## [Assignment]
Each line of the data that mentions the string "zeros" needs to be identified and copied.

## [Records supplied]
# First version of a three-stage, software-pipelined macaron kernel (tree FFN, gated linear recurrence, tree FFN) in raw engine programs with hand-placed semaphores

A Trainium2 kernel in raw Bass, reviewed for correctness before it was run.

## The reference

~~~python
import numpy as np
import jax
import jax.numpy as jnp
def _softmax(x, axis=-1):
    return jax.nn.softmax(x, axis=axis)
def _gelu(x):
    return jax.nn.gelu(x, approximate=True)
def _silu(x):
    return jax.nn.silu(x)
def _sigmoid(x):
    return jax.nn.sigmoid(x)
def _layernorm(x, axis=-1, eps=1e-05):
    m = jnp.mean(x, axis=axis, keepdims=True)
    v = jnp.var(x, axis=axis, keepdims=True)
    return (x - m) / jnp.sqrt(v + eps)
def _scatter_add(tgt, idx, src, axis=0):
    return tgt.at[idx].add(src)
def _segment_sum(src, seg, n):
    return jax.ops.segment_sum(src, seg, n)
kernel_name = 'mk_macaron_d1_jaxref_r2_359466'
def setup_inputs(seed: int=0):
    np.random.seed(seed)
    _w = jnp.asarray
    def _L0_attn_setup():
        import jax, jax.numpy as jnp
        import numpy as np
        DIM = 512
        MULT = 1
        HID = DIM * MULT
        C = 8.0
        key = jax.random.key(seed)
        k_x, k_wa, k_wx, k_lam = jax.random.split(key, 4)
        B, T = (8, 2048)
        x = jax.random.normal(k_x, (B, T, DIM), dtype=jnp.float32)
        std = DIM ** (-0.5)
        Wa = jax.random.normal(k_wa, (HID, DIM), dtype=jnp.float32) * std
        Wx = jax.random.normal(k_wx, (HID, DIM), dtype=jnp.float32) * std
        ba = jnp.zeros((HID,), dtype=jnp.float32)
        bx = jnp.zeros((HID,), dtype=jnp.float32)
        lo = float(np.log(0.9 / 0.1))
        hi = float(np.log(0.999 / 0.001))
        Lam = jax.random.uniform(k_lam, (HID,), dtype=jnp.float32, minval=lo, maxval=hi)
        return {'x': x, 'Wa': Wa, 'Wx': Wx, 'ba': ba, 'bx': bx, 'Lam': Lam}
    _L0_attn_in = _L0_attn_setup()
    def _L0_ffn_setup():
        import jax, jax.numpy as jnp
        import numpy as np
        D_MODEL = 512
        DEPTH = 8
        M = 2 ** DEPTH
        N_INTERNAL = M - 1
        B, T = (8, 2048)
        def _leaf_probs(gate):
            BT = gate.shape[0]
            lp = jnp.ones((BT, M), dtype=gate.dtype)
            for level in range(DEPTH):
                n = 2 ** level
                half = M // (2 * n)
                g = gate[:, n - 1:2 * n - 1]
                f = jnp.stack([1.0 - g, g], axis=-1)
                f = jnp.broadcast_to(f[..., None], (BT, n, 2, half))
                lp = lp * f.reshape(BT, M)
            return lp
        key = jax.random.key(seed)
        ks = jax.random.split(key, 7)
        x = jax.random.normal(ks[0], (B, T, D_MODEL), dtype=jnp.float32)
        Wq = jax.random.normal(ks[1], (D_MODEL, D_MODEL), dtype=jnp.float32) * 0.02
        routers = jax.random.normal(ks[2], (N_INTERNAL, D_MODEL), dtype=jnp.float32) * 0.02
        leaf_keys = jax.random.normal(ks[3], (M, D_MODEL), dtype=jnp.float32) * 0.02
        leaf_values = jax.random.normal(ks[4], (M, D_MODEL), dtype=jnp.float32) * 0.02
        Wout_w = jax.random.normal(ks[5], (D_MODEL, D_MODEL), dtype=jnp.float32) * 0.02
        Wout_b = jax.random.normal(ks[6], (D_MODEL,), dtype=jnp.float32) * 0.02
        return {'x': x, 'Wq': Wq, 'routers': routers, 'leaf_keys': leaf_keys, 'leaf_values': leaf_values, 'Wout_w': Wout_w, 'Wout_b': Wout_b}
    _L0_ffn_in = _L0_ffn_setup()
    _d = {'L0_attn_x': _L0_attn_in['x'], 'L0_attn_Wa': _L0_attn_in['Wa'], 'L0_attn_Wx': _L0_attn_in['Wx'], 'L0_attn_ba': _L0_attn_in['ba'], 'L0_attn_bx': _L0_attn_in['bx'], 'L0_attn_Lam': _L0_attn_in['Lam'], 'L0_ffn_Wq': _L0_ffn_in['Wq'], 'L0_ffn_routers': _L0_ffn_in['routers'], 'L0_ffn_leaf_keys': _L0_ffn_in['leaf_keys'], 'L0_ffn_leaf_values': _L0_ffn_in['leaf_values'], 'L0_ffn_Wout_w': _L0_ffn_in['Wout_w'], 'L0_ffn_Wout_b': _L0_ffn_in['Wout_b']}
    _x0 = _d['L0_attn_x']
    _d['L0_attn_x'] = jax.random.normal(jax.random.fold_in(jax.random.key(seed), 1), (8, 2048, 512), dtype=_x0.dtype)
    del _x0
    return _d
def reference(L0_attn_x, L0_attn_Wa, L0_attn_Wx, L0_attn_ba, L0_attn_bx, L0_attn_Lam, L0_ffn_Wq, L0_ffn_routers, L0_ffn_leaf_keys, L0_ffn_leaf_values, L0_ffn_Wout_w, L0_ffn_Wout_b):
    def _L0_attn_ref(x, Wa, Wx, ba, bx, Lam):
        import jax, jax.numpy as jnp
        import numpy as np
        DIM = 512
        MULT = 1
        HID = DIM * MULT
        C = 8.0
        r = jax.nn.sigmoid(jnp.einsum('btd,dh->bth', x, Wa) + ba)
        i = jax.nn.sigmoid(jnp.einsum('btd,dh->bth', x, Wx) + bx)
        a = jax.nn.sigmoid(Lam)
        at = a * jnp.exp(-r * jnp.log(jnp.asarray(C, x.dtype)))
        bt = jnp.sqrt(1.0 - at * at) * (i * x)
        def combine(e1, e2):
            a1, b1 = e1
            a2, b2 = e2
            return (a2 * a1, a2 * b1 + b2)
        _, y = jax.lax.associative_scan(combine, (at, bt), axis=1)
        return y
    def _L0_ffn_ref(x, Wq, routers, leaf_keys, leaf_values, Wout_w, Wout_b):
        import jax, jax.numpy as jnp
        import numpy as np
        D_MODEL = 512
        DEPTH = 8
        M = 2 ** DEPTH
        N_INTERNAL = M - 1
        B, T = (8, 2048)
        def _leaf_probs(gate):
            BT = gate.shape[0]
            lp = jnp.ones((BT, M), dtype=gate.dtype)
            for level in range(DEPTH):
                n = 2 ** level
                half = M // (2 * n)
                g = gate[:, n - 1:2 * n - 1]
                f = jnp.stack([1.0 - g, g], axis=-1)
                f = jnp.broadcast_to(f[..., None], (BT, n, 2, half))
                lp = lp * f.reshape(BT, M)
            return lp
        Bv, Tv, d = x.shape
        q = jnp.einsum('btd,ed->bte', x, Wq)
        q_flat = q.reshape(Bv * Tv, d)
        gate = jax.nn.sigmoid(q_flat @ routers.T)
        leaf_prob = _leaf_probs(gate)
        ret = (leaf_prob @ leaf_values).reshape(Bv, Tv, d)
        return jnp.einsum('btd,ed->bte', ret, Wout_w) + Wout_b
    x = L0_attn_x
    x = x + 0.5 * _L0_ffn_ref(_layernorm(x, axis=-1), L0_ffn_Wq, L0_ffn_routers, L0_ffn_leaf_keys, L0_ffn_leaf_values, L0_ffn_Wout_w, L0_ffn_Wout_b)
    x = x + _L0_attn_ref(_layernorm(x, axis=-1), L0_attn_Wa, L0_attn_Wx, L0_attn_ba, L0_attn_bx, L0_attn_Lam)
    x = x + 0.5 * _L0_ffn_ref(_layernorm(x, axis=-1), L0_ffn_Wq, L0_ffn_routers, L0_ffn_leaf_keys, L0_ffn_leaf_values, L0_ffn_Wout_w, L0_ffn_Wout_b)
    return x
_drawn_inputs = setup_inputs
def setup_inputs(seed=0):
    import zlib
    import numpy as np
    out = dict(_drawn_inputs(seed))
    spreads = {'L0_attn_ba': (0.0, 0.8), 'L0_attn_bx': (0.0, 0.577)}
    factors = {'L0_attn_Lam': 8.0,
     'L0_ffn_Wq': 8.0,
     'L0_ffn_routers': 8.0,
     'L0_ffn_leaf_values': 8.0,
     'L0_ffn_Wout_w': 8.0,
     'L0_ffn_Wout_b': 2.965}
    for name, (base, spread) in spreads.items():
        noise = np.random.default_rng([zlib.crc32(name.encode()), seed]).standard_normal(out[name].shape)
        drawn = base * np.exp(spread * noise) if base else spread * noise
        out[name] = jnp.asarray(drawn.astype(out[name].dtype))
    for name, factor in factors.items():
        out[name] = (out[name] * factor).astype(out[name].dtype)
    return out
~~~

## [Answer section]
        ba = jnp.zeros((HID,), dtype=jnp.float32)
        bx = jnp.zeros((HID,), dtype=jnp.float32)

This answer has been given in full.